Citra Guru Yang Diharapkan
Masyarakat kita dewasa ini semakin menuntut apa yang mereka inginkan dari lembaga pendidikan, yakni pengatahuan dan ketrampilan serta Integritas seorang guru yang menunjang masa depan bagi putra putrinya. Dalam upaya memenuhi tuntutan itu pemerintah dari waktu ke waktu mengkajih dan melakukan perubahan pada kurikulum pendidikan dan menyiapkan sarana prasarana pendidikan yang ramah dan layak baik siswa-siswi mulai dari jenjang PAUD sampai Perguruan Tinggi. Tugas dan peran guru menjadi lebih besar karena dalam banyak hal sistem dan pendekatan tradisional yang digunakan selama ini tidak lagi memadai.

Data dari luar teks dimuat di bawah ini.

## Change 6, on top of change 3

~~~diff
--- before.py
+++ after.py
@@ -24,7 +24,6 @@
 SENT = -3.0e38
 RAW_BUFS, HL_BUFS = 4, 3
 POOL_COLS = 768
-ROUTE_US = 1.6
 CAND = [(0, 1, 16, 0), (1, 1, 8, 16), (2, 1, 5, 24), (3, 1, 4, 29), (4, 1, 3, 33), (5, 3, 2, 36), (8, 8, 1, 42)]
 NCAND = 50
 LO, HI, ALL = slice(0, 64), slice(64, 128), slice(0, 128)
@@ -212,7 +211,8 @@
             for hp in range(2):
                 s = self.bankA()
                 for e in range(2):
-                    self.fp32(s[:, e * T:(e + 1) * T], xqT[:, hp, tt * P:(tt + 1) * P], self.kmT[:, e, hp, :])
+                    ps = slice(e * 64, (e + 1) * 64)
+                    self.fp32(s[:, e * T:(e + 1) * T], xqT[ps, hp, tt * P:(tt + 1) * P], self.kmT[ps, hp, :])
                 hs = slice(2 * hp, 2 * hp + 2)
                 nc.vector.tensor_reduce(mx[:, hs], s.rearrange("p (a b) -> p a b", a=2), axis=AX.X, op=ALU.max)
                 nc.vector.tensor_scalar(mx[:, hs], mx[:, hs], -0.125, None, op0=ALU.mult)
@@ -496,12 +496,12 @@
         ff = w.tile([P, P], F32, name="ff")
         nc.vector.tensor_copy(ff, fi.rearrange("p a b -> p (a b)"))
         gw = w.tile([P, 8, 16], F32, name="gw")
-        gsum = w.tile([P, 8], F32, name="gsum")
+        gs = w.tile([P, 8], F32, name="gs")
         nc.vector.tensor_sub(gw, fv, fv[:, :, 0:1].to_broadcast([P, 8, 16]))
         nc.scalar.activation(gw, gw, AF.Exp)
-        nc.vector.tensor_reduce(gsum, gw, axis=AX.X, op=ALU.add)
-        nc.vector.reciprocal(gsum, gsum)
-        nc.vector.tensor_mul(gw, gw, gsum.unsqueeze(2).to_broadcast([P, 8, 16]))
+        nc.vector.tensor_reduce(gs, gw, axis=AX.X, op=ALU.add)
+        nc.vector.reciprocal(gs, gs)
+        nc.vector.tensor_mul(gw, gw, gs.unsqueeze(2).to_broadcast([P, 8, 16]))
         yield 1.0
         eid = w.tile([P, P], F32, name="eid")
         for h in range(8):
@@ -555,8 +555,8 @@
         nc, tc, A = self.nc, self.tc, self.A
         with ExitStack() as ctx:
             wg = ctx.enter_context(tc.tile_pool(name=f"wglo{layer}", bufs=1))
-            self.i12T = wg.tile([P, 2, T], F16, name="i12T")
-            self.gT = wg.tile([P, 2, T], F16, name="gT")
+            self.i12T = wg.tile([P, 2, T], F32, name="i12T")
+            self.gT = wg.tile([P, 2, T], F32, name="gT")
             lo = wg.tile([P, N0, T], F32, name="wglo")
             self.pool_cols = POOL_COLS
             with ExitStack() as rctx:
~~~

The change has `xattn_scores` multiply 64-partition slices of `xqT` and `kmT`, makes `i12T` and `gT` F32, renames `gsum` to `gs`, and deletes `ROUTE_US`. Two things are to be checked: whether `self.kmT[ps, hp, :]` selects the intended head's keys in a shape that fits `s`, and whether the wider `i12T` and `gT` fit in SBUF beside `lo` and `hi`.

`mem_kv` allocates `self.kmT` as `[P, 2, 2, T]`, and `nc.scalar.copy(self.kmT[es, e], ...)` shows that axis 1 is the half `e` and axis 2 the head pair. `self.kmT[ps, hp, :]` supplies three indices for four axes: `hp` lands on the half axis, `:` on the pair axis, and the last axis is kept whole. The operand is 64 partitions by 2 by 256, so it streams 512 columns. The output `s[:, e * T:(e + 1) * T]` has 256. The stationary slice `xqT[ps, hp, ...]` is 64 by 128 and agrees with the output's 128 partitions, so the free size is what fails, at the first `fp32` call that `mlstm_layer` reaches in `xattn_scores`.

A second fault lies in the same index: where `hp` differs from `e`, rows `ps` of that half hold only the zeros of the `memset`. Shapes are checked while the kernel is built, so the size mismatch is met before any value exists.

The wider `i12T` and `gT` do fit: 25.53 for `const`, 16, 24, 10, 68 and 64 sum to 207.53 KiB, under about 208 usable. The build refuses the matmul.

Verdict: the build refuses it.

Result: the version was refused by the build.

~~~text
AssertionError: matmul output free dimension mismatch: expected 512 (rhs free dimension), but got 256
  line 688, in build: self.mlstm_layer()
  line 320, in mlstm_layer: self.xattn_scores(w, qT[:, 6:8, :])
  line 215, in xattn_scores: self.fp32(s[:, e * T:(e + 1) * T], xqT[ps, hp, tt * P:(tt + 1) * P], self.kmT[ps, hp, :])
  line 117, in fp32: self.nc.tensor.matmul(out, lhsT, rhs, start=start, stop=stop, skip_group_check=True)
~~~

Penggunaan peralatan audio-visual dalam pengajaran misalnya menutut pula ketrampilan ekstra. Tugas mengajar dan pendidikan nilai kini menjadi suatu jabatan baru berbeda dengan sebelumnya seperti dalam kurikulum Mardeka Belajar atau Guru Penggerak yang sekarang lagi gencar disosialiasikan oleh Menteri Pendidikan, Kebudayaan, Tekhnologi dan Riset Mas Nadim. Semua ini bertujuan selain untuk meningkatkan mutu pendidikan,juga integritas dan profesionnalistas Guru sangat diperlukan untuk memajukan dunia pendidikan.
Penutup
Tidak dapat kita sangkal bahwa akselerasi kemajuan di bidang pendidikan Ilmu pengetahuan, tekhonologi dewasa ini menyediakan informasi dan pengetahuan yang hamper tak terbatas baik ditngkat kuantitas maupun kualitas. Kita patut member apresiasi dengan semua perubahaan yang sedang kita alami tetapi perlu dicermati setiap perubahaan tersebut membawa dampak yang luas terhadap dunia pendidikan kita, khususnya terhadapan gambaran diri seorang guru. Namun betapapun hebatnya krisis yang melanda dunia pendidikan kita, sulitlah bagi kita untuk membayangkan dunia pendidikan tanpa guru dan lembaga pendidikan. Bentuk pendidikan pasti berubah sesuai tuntutan zaman tetapi peran guru tetap diberi ruang untuk menjalankan tugas mulianya yakni mendidik dan mengajar putra-putri kita untuk menjadi manusia yang berguna bagi bangsa dan tanah air Indonesia.